So the economy isn't shrinking… but when will we feel any benefit, chancellor?
After a gloomy April and May, the summer sunshine warmed June, during which the economy expanded by 0.4 per cent. The quarterly figure was also boosted by April's contribution being revised up from a contraction of 0.3 per cent to a smaller fall of 0.1 per cent.
While cheerier than expected, these figures still aren't enough to solve Reeves's wider problems. The Resolution Foundation, a think tank focussed on the plight of low income Britons, put it well. The economy isn't shrinking, it said – but it is slowing, and quite a bit from the 0.7 per cent growth recoded in the first three months of the year.
The first quarter was powered by manufacturers racing to get product made and sent across the Atlantic ahead of Donald Trump's tariffs. That effect went into reverse after Trump's 'Liberation Day' on April 2, when most of his levies on imports kicked in. The UK economy contracted as manufacturers paused for breath and the tax increases announced in Reeves's Budget gave industry pause.
The initial chaos delivered by Trump has now washed through the economy and it has found a level. However, the negative impact of Reeves's tax rises is still casting a pall. Economists said it had resulted in a sharp fall in business investment, which is something the government wants and needs. It rose by 3.9 per cent in the first three months of the year, but then went hard into reverse, falling by 4 per cent in the second.
Businesses inevitably responded to the increases in their taxes, as businesses are wont to do. They focussed on reducing their costs to mitigate the impact of the increased labour costs caused by Reeves's decision to raise employer national insurance. And they shelved their investment plans while they were at it.
Higher government spending helped to offset these effects. But that isn't sustainable if the private sector continues to stutter.
The danger now is that the Office for Budgetary Responsibility downgrades its forecasts. That matters because it uses those forecasts to check the Treasury's sums, and whether the chancellor's tax and spending plans comply with her fiscal rules. The latter requires that day-to-day government spending is funded by taxation. Ministers can only borrow more to invest.
If the OBR forecasts are downgraded, then the fiscal hole Reeves is in only deepens, requiring more tax rises to fill it.
The chancellor got another unexpected boost as it emerged that the decision to scrap non-dom status, a controversial tax break available to some wealthy people who live here but are considered to be domiciled overseas for tax purposes, has not led to the sort of mass exodus of millionaires some had predicted. A number have left – but the numbers are broadly in line with Treasury projections. File under 'small crumbs of comfort'.
Reeves, naturally, has hailed the fact that the UK's performance beat expectations – but she is right that there is 'still more to do'. Some of that must include more pro-business policies to get investment flowing again. Promises not to further increase the tax burden on them must also be kept. Yes, the chancellor needs revenue. But she needs growth to sustainably deliver it. Adding to the burdens on businesses now would simply be cutting off her nose to spite her face.

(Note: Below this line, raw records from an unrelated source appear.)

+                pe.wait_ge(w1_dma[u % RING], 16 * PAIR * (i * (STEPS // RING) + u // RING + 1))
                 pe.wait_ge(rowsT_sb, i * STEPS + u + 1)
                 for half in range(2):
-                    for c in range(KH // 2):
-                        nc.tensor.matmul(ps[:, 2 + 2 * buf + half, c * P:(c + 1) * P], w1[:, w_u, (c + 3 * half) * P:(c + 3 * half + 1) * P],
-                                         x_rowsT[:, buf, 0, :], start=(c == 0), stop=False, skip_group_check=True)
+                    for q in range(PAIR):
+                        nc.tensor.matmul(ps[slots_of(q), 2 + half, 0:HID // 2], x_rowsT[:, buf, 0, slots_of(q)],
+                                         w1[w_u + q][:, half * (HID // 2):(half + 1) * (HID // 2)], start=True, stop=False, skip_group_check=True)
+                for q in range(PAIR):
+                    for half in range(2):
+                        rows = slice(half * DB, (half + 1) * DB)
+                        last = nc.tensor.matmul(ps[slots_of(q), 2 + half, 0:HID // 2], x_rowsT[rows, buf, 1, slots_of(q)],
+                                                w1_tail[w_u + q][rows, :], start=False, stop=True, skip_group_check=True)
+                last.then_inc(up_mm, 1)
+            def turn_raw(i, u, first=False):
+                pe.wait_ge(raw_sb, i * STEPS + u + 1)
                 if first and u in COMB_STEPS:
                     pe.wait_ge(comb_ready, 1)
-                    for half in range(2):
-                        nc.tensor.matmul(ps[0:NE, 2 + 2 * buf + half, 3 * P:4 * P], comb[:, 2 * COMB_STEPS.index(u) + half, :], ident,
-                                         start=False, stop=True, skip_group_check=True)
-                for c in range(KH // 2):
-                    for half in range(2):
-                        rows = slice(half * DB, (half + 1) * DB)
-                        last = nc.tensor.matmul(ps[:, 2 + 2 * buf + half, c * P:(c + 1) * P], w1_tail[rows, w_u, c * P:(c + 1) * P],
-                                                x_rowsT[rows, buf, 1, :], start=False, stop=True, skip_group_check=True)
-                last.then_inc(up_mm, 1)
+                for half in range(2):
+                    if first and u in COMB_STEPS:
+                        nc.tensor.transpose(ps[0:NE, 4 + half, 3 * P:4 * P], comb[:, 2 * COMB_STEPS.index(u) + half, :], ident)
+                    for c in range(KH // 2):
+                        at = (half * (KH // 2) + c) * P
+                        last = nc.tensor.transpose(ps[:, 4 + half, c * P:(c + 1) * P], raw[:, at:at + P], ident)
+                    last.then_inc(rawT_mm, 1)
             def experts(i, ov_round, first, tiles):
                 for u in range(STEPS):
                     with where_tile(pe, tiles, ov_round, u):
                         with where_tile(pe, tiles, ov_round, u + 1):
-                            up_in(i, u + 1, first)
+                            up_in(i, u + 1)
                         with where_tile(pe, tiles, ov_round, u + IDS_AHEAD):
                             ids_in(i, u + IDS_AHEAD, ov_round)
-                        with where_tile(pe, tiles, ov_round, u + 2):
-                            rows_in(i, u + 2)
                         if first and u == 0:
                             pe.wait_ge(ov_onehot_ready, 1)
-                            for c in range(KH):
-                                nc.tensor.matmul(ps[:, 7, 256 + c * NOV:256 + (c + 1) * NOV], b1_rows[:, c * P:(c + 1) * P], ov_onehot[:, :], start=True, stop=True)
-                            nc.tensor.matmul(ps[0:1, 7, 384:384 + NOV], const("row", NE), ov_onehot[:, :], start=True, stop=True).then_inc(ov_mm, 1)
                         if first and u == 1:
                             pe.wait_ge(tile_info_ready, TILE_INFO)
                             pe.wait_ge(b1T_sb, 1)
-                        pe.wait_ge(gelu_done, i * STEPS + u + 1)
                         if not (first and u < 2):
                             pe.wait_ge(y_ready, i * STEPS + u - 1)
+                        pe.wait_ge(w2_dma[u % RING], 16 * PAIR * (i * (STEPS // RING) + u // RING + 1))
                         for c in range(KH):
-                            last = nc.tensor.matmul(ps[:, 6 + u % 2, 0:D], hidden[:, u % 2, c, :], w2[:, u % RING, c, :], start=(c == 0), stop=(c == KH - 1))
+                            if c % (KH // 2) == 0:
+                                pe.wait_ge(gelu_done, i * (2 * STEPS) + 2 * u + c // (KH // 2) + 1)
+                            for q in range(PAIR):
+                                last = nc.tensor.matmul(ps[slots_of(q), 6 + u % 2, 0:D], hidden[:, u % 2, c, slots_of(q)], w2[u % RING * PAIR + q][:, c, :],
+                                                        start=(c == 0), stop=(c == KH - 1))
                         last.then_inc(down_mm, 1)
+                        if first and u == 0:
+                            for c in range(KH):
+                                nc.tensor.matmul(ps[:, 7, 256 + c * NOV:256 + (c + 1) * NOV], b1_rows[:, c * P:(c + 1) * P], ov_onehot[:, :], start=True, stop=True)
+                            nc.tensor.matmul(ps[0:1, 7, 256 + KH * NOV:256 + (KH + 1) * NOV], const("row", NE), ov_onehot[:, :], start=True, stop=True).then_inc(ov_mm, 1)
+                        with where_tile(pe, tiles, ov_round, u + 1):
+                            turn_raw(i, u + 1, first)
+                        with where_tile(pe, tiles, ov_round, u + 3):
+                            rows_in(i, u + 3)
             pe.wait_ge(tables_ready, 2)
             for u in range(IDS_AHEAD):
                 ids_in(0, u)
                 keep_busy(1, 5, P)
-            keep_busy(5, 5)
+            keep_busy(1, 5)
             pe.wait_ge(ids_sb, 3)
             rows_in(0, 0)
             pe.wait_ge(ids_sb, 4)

A year in, and it is hard to grade her economic stewardship at much better than, say, C+. True, these figures do show that Britain is still outpacing the rest of the G7 – something Reeves highlighted and a line you will hear a lot if you can stomach spending any time listening to debates in the House of Commons (it isn't an edifying activity).
But just because the neighbours are doing badly doesn't mean the UK is doing well. It isn't. It needs to do better. The chancellor faced a challenging situation when she took office, true. But she also needs to do better. She can't keep blaming the other lot. It won't wash with the voters.
Finally, a word or two about mortgages. While the Bank of England is primarily focussed on inflation, the labour market and wage settlements, these figures will nonetheless add to the case of the interest rate hawks when it comes to the question of further cuts following the Bank's recent decision to lop a quarter point off base rates to 4 per cent (which they opposed).
That's bad news if your mortgage tracks base rates, and bad news if you're looking for a fixed-rate deal, the price of which is dependent on the City's interest rate swaps market. The expectation there is that the rate cut curve will be shallower than had previously been hoped.
Barclays recently delivered a fillip to would-be borrowers by cutting the price of some of its deals. However, I wouldn't expect to see many more announcements like it, at least not until we see signs that inflation is on a downward track. And that isn't currently the case.